_WORK REQUIRED_
Find all the lines in the entries below that hold the word "project" and copy them.

_TASK DATA_
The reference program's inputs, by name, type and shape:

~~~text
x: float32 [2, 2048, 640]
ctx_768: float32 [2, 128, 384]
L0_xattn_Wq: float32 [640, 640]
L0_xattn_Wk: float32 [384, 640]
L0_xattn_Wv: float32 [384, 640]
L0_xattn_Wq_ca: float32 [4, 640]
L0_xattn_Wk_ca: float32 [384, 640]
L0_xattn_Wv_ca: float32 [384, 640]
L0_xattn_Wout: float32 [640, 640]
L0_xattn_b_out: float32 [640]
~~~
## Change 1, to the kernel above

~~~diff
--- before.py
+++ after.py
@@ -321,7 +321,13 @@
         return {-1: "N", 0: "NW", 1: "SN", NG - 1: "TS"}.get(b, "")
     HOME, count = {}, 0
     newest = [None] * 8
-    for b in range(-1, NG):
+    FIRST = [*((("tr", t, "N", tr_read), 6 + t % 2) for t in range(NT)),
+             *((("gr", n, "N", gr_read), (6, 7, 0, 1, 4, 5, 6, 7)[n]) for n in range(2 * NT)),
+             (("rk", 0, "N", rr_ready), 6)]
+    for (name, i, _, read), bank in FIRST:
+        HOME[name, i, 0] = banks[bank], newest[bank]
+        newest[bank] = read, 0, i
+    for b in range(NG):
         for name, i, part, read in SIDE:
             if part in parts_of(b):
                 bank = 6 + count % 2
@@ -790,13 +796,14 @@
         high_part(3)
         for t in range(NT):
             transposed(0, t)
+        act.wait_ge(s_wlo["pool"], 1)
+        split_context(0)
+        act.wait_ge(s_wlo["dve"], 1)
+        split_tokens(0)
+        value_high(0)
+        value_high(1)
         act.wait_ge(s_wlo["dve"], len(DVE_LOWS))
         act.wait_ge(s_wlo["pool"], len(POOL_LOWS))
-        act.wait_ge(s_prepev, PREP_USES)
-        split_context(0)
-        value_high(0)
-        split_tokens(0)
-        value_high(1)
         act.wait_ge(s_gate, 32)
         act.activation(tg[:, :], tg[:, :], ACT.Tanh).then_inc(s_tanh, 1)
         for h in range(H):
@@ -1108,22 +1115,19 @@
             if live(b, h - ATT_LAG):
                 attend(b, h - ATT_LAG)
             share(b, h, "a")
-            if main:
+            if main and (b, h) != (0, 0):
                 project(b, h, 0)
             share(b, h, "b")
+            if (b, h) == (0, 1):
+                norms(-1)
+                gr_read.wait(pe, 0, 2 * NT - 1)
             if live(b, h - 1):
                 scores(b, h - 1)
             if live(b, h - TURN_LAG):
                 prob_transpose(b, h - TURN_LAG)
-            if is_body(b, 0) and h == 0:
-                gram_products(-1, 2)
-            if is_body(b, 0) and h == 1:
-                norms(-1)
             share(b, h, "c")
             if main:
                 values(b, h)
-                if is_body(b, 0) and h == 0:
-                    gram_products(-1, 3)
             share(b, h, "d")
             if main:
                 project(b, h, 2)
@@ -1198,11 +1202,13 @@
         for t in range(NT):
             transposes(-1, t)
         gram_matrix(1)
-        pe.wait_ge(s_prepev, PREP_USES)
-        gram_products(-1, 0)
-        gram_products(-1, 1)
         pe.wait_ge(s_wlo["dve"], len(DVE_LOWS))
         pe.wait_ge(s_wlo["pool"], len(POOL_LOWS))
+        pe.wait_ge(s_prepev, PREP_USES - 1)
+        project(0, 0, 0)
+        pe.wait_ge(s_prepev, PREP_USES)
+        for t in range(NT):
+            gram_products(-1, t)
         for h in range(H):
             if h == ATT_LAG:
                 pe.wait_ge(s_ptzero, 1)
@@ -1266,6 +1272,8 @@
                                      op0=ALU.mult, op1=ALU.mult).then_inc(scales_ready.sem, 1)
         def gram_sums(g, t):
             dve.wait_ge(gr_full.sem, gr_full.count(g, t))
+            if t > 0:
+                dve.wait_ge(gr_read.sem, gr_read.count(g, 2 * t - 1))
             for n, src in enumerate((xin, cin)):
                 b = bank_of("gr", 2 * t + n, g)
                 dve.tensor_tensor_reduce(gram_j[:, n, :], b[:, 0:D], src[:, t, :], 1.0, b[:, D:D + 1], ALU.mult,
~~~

_RESPONSE TO THIS TASK_
                 project(b, h, 0)
                 project(b, h, 2)
+        project(0, 0, 0)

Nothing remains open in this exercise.